> _Activity_
With the string "POOL" as the filter, copy each matching line from the records.

> _Data to process_
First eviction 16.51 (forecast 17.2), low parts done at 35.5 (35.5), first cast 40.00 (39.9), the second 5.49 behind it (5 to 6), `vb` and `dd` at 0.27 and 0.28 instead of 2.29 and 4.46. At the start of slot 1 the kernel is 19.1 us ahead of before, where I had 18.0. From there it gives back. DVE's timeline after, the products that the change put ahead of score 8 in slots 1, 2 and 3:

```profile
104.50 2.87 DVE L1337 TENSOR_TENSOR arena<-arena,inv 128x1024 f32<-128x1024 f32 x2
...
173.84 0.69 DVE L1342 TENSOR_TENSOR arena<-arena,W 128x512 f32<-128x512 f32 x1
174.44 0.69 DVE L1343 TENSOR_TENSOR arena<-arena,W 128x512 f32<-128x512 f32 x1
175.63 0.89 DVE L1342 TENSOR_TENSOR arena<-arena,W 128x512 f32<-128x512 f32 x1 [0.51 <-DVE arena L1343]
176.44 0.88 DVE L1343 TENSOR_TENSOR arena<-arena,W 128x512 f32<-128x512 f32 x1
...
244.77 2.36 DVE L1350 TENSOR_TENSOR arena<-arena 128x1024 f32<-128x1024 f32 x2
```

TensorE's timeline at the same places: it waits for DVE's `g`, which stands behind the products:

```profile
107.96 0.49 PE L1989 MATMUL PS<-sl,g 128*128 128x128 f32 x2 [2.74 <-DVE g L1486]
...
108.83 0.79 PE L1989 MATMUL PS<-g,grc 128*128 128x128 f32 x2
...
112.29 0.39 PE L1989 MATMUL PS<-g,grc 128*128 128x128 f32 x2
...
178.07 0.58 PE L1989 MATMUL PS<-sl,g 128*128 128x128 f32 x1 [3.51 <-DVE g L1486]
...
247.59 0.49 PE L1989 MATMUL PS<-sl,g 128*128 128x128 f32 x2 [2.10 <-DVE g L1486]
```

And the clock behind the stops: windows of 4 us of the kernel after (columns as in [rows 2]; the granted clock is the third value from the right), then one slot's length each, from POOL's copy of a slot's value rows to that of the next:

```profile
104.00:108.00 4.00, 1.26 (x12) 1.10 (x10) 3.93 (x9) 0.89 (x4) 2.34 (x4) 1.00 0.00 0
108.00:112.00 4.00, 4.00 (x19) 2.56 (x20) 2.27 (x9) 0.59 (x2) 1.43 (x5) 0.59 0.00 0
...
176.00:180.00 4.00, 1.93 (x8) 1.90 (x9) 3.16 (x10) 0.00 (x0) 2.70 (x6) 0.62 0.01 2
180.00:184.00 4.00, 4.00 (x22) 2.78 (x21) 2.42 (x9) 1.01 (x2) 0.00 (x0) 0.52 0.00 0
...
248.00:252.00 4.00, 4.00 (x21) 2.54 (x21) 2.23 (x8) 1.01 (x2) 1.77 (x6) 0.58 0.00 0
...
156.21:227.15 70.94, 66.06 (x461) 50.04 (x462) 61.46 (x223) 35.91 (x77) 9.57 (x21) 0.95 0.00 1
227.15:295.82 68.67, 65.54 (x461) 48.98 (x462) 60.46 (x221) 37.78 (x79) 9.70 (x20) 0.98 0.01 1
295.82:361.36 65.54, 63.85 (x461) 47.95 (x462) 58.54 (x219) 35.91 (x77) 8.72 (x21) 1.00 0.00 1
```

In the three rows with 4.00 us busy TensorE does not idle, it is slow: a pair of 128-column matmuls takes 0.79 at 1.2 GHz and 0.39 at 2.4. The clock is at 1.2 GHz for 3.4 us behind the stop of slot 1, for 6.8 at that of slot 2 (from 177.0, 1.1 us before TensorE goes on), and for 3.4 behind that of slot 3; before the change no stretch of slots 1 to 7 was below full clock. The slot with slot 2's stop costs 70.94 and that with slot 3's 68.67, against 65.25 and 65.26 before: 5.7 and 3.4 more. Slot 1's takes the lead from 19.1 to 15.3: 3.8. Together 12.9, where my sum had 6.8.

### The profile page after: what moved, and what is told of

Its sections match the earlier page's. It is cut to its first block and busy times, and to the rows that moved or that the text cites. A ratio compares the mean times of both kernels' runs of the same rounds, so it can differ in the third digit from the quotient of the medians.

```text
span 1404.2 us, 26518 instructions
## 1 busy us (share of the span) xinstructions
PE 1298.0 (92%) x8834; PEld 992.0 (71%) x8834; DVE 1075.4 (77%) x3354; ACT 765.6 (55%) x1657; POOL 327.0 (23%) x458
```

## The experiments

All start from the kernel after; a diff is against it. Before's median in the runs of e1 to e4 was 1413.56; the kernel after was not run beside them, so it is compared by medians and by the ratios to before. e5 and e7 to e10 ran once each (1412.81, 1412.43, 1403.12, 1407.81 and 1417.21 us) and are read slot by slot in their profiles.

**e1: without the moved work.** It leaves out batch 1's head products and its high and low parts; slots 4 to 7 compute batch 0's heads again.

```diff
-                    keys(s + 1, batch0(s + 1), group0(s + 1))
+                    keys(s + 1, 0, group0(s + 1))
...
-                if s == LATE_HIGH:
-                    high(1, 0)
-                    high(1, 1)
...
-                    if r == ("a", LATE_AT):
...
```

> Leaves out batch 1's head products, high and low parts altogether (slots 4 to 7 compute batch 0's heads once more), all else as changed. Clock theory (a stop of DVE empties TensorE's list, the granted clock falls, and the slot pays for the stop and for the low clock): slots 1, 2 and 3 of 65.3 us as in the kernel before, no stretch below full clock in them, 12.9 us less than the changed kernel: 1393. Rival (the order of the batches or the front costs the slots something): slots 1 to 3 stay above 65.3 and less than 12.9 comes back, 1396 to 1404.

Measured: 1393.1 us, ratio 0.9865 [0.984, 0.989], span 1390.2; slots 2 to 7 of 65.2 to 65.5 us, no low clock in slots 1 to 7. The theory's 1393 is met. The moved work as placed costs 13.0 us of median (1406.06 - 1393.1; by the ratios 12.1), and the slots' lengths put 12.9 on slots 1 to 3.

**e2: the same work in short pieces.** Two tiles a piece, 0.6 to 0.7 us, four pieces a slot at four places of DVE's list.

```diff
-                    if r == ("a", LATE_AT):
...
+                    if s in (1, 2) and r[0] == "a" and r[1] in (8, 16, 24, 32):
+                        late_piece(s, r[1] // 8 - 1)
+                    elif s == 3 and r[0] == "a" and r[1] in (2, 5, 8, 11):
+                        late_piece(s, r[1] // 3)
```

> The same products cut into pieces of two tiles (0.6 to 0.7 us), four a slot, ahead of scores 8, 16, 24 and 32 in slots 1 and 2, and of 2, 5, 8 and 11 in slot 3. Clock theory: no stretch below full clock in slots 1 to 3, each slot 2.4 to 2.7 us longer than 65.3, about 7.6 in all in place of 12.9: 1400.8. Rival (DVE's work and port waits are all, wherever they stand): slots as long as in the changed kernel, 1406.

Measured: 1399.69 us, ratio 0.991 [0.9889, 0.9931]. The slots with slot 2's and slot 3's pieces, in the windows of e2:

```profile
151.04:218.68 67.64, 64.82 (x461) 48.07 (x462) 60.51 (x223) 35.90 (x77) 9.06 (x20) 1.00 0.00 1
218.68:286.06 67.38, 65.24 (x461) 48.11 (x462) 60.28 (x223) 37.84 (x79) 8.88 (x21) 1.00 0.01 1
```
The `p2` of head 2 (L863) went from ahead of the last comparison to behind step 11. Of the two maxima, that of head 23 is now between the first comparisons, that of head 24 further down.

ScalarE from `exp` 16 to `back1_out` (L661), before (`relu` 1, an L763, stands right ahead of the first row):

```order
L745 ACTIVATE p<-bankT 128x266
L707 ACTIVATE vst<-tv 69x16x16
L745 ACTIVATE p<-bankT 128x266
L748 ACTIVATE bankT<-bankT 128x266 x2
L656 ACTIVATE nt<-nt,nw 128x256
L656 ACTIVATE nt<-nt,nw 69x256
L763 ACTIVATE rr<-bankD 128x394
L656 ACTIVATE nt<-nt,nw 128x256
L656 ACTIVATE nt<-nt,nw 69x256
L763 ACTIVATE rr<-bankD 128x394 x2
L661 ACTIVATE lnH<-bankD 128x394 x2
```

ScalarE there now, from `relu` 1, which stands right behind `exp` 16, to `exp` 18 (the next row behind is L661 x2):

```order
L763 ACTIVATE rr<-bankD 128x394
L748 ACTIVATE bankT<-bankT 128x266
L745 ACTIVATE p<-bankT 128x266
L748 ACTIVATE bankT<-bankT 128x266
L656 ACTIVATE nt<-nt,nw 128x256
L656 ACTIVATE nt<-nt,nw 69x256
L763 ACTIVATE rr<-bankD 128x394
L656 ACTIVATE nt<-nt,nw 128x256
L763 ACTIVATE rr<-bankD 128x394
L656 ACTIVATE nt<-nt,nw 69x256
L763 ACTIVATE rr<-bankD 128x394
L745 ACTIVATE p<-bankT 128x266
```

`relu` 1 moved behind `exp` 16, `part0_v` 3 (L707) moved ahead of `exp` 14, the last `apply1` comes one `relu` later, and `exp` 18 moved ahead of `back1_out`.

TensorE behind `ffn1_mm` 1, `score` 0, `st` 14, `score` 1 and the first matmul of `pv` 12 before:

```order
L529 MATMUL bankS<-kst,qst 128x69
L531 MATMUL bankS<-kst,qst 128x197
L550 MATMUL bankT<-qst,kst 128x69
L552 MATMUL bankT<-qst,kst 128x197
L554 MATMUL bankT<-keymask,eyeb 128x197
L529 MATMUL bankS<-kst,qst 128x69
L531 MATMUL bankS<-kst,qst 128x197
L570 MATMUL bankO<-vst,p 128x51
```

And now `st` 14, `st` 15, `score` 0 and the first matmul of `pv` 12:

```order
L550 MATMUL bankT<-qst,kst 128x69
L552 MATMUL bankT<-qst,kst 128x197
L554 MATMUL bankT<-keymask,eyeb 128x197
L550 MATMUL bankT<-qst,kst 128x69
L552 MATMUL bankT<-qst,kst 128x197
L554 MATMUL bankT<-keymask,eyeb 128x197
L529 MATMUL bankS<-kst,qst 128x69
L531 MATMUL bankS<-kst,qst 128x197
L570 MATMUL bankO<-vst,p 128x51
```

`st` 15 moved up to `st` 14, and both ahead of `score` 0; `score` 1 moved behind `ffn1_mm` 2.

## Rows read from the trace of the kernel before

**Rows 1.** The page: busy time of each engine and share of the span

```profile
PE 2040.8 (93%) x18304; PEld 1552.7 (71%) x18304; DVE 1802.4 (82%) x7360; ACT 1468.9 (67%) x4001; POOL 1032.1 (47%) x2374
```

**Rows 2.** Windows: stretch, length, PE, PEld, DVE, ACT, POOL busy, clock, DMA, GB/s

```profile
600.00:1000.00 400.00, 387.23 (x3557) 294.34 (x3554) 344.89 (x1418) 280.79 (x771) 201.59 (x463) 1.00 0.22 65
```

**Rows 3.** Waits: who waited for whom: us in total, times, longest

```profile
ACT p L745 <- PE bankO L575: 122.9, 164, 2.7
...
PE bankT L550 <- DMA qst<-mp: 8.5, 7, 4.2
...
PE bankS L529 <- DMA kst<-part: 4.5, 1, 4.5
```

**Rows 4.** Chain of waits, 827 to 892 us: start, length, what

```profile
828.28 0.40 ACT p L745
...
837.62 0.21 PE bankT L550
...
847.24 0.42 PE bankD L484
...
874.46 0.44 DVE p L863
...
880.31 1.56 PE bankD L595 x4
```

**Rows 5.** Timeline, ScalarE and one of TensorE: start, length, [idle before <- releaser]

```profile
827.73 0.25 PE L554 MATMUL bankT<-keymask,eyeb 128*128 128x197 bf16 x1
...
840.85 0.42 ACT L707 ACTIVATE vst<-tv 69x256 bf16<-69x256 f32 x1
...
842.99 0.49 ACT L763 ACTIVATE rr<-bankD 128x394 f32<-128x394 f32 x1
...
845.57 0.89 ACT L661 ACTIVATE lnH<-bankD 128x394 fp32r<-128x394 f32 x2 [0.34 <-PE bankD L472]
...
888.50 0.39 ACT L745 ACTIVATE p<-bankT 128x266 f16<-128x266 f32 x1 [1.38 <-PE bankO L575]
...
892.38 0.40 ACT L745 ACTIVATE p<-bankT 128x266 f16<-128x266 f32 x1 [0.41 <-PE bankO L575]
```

> _Result below_
And the clock behind the stops: windows of 4 us of the kernel after (columns as in [rows 2]; the granted clock is the third value from the right), then one slot's length each, from POOL's copy of a slot's value rows to that of the next:
PE 1298.0 (92%) x8834; PEld 992.0 (71%) x8834; DVE 1075.4 (77%) x3354; ACT 765.6 (55%) x1657; POOL 327.0 (23%) x458
PE 2040.8 (93%) x18304; PEld 1552.7 (71%) x18304; DVE 1802.4 (82%) x7360; ACT 1468.9 (67%) x4001; POOL 1032.1 (47%) x2374
**Rows 2.** Windows: stretch, length, PE, PEld, DVE, ACT, POOL busy, clock, DMA, GB/s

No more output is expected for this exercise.